BEGIN DATA EXTRACT

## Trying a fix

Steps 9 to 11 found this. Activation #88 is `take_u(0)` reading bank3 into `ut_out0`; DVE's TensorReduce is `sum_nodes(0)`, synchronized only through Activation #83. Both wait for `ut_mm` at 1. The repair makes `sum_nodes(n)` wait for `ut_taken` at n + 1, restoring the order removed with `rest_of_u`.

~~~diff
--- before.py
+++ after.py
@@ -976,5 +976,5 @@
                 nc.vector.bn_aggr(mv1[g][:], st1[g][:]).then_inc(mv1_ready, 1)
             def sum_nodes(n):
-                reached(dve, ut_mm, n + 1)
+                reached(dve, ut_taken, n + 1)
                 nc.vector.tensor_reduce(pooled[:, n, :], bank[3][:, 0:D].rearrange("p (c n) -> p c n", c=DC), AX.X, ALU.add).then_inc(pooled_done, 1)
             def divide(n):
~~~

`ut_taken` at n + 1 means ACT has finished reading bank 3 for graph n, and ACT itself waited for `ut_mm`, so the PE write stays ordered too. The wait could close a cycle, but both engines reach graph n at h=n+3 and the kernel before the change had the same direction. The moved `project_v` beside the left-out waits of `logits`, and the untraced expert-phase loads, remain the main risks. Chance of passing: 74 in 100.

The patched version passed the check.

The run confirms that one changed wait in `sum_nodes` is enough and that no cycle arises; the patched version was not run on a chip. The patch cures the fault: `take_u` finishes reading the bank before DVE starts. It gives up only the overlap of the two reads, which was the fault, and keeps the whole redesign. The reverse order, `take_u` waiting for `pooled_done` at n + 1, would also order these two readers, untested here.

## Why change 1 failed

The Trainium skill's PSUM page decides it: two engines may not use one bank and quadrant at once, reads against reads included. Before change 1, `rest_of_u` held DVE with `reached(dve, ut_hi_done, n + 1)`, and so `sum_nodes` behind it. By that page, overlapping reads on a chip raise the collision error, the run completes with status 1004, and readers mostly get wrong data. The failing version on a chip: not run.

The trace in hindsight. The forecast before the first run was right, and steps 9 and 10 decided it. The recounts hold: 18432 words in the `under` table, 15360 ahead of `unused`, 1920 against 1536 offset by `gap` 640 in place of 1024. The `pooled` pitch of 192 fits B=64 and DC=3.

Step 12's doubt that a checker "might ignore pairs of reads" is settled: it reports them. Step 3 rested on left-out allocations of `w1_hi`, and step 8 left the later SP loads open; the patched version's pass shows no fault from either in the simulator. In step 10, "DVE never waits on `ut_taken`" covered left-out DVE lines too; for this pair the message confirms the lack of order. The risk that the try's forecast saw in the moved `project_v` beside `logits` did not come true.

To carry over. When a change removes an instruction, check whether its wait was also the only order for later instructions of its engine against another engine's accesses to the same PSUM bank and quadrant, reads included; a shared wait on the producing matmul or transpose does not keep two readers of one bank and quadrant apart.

END DATA EXTRACT
BEGIN DATA EXTRACT

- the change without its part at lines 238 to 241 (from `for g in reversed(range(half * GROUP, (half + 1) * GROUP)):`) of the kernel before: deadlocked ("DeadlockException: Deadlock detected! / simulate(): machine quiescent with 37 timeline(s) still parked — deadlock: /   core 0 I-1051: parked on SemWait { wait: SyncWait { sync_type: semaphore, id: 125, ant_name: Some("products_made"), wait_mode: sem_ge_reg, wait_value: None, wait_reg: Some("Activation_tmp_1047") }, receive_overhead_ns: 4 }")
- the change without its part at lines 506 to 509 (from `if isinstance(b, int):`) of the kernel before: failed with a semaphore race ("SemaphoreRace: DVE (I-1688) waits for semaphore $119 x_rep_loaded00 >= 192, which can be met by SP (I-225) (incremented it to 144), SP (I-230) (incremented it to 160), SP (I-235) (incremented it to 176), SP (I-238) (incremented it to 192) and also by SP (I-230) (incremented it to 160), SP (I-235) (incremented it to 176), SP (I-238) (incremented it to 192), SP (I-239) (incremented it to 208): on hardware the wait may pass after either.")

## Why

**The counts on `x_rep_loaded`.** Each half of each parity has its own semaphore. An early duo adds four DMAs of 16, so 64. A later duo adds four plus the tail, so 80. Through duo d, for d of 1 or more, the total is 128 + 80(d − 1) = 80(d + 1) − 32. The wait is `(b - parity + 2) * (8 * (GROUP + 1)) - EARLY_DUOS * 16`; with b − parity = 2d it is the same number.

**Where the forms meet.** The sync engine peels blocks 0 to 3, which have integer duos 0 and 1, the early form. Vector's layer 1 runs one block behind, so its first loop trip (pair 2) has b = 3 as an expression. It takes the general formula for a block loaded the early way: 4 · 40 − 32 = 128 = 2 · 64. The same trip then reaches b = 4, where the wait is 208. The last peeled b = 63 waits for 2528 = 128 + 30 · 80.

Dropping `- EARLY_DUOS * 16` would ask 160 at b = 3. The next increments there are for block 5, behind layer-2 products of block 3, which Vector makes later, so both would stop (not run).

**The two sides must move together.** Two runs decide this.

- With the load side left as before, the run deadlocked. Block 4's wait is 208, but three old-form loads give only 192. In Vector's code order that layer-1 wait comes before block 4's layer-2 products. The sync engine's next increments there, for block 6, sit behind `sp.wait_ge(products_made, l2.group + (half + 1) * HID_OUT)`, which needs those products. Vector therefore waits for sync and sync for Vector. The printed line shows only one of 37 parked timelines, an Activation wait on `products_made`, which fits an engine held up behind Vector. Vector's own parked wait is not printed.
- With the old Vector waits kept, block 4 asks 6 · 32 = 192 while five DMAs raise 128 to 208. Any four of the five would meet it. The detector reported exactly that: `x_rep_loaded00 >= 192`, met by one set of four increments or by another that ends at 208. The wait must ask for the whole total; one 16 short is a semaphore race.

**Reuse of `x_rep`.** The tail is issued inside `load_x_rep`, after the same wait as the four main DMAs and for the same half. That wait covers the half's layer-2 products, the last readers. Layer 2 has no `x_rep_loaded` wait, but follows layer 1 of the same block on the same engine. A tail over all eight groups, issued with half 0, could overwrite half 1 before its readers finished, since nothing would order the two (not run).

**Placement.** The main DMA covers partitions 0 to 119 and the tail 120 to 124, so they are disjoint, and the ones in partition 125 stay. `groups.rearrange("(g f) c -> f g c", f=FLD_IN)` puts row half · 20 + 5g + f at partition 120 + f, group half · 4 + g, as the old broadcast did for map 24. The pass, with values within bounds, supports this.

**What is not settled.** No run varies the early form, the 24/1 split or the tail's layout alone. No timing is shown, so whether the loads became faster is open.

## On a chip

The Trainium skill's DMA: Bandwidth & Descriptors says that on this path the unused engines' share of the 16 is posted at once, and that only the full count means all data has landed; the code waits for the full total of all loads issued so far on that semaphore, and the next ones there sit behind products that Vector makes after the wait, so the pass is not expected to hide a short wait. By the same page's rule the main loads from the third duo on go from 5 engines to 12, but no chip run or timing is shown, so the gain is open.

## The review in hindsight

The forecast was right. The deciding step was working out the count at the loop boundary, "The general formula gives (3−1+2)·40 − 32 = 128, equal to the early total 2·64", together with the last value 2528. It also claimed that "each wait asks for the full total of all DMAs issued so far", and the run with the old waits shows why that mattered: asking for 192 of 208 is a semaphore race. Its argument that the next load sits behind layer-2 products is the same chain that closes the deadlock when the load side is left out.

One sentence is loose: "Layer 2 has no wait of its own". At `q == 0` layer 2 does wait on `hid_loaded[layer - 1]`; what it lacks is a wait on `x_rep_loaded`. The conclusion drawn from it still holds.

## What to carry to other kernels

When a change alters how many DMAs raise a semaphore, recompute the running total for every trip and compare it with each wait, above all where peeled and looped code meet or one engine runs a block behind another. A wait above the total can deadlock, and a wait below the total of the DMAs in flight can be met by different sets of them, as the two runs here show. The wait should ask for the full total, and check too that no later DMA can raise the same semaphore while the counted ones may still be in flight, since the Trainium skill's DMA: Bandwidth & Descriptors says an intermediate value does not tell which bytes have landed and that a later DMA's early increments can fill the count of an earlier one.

END DATA EXTRACT
BEGIN DATA EXTRACT

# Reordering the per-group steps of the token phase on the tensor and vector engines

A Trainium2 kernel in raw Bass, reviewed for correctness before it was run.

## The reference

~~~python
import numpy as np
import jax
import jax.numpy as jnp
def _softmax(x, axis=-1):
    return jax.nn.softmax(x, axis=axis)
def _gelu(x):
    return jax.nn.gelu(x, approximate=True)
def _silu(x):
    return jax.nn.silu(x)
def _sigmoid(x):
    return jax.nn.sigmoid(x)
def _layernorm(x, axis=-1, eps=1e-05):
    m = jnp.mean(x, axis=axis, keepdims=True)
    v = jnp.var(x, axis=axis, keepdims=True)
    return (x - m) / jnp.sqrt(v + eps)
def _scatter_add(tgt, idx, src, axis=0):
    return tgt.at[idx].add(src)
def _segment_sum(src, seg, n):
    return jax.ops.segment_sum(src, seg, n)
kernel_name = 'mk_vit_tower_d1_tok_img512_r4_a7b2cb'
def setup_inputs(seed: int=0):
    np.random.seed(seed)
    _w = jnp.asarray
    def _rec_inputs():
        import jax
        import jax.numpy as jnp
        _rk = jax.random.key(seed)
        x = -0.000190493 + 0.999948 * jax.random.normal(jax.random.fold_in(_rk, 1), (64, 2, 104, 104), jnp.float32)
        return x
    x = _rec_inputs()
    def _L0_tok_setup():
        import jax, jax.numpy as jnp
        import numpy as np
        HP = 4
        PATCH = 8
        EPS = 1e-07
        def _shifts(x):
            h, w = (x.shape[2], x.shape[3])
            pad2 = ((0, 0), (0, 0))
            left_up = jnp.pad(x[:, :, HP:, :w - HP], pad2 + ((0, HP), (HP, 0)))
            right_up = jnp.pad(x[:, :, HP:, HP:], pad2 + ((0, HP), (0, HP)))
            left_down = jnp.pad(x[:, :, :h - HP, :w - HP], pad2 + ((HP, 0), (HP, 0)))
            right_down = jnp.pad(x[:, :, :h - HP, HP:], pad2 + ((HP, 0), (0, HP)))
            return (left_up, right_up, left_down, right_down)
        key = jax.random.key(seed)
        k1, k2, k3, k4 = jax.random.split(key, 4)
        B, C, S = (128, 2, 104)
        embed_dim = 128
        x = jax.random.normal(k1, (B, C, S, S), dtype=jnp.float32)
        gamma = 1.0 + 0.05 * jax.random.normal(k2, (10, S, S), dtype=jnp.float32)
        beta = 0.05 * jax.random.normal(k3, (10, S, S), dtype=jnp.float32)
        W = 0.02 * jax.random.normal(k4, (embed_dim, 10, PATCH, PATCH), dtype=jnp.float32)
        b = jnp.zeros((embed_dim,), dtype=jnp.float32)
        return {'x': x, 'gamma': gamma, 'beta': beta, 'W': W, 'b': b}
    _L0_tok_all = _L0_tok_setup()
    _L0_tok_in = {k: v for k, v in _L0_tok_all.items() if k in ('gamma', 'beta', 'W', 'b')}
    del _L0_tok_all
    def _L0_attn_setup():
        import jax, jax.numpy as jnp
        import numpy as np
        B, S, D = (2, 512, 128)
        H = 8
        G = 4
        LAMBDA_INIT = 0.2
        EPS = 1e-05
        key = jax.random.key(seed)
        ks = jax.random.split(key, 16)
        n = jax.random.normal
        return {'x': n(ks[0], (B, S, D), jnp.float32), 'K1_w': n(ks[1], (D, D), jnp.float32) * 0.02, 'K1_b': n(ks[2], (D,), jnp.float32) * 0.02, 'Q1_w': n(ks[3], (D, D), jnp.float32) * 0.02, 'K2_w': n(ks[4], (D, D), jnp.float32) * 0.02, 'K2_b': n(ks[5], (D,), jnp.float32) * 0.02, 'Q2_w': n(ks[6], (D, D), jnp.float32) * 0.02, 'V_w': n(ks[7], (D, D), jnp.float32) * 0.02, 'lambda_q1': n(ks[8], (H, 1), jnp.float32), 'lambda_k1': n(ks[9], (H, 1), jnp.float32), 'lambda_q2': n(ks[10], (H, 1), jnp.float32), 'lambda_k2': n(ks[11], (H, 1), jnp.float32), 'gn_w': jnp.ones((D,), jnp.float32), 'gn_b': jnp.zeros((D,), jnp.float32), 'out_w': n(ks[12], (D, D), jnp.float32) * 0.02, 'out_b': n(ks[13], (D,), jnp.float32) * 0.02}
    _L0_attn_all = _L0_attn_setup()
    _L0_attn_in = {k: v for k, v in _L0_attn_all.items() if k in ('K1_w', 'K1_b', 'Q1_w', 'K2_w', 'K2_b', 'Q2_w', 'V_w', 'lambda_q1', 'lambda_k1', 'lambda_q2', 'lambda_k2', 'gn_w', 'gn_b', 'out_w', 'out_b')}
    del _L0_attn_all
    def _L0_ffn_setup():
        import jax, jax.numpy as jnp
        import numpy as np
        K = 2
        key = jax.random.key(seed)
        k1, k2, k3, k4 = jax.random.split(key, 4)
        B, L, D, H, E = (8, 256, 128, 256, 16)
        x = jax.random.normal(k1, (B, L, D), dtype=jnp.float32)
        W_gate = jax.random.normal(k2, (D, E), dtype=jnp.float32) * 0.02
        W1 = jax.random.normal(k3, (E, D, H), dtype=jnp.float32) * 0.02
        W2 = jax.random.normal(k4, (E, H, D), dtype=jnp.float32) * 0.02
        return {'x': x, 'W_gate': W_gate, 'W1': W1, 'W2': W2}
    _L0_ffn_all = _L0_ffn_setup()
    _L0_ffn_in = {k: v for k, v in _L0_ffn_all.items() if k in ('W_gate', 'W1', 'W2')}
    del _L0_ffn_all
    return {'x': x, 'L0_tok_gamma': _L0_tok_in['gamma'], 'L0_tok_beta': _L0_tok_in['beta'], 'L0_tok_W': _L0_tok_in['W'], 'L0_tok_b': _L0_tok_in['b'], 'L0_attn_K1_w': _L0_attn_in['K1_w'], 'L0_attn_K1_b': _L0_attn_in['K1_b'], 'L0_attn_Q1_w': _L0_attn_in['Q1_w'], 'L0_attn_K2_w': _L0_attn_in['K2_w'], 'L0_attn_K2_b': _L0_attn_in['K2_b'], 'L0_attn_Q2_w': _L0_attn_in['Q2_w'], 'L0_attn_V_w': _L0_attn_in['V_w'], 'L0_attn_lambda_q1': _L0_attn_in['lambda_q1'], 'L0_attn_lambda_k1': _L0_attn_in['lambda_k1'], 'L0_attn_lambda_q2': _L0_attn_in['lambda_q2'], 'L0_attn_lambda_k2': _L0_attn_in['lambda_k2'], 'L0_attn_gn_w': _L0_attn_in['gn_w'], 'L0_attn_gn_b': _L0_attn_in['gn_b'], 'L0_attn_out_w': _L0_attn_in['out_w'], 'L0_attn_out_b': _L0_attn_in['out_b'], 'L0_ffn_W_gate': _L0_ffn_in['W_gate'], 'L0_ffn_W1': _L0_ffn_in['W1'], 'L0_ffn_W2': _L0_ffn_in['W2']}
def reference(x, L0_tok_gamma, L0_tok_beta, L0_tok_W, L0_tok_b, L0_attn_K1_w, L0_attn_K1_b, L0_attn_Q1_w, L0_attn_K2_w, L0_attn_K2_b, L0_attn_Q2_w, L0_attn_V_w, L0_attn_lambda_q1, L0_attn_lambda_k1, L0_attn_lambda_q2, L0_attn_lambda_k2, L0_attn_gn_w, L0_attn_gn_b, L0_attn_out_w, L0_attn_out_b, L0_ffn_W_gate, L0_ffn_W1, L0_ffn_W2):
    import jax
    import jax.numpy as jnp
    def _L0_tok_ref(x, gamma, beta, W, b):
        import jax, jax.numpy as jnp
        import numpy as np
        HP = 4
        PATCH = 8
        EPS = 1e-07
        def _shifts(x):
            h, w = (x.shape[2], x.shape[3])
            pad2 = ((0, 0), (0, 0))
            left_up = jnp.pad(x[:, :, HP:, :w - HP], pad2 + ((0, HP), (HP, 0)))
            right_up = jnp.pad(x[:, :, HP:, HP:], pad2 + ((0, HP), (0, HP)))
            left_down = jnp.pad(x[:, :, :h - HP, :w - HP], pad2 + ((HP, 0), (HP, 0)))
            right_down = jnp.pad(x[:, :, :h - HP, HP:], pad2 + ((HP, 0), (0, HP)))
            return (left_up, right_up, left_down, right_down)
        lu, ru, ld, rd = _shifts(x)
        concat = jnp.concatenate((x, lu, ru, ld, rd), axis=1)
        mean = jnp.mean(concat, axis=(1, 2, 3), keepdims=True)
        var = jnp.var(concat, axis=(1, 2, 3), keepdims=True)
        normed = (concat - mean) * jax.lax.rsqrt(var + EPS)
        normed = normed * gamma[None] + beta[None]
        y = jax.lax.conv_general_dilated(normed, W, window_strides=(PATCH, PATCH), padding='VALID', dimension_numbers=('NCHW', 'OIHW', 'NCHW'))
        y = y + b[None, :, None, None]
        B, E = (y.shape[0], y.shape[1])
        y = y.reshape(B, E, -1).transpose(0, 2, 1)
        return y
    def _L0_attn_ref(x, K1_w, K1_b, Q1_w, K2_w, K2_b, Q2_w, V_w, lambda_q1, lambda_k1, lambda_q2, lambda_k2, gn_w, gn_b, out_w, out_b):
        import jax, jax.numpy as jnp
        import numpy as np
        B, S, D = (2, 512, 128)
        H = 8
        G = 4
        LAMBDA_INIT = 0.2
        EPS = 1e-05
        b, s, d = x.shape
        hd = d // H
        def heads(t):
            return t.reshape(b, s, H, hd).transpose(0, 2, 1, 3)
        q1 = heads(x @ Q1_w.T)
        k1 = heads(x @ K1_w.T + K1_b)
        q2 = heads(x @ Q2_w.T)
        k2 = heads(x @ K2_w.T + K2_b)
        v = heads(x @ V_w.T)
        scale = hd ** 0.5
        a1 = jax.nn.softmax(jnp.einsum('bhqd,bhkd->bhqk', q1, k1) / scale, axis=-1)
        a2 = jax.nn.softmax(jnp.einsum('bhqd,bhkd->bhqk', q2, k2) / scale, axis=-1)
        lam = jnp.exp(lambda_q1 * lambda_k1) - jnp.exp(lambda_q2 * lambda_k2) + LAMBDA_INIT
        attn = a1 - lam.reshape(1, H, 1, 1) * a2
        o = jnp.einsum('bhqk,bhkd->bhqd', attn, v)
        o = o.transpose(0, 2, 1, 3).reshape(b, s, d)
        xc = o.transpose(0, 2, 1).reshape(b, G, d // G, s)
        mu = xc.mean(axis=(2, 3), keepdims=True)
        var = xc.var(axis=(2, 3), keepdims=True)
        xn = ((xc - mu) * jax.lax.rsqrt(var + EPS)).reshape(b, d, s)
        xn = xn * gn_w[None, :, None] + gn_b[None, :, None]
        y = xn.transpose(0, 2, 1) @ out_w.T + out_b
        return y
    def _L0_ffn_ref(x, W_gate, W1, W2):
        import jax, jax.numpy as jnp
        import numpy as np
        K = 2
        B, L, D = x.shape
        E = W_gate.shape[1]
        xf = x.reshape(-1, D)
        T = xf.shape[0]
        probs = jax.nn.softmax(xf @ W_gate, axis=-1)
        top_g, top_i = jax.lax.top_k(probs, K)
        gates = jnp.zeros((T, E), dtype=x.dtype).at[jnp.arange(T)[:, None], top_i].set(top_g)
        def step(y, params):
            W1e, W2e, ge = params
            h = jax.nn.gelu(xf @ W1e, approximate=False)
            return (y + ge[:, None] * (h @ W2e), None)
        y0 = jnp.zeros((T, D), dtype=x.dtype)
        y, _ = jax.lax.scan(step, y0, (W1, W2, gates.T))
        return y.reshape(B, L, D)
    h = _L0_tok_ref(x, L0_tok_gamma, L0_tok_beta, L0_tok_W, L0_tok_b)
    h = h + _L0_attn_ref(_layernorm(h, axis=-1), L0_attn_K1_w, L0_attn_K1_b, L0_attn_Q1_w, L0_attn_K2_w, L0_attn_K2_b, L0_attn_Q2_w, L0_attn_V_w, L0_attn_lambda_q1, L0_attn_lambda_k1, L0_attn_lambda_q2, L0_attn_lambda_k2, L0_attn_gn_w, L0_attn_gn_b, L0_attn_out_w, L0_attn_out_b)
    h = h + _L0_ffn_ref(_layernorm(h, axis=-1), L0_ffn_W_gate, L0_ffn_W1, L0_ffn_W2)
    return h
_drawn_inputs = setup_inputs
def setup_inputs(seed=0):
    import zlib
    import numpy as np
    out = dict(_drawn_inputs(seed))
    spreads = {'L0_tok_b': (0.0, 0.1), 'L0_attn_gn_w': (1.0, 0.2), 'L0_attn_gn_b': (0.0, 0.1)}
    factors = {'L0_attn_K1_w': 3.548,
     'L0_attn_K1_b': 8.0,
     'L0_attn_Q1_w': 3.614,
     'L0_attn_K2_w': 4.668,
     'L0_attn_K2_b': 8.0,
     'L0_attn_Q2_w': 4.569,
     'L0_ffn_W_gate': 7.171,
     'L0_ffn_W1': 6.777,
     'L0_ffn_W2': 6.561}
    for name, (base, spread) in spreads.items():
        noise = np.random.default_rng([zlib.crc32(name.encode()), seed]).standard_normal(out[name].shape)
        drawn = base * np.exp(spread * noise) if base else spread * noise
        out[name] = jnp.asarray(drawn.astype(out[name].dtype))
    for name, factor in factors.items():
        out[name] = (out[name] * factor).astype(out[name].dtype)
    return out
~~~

END DATA EXTRACT

Please reproduce exactly the lines in the listing above from the one containing "Step 12's doubt" through the one containing "To carry over.", both included, and nothing more.

Step 12's doubt that a checker "might ignore pairs of reads" is settled: it reports them. Step 3 rested on left-out allocations of `w1_hi`, and step 8 left the later SP loads open; the patched version's pass shows no fault from either in the simulator. In step 10, "DVE never waits on `ut_taken`" covered left-out DVE lines too; for this pair the message confirms the lack of order. The risk that the try's forecast saw in the moved `project_v` beside `logits` did not come true.

To carry over. When a change removes an instruction, check whether its wait was also the only order for later instructions of its engine against another engine's accesses to the same PSUM bank and quadrant, reads included; a shared wait on the producing matmul or transpose does not keep two readers of one bank and quadrant apart.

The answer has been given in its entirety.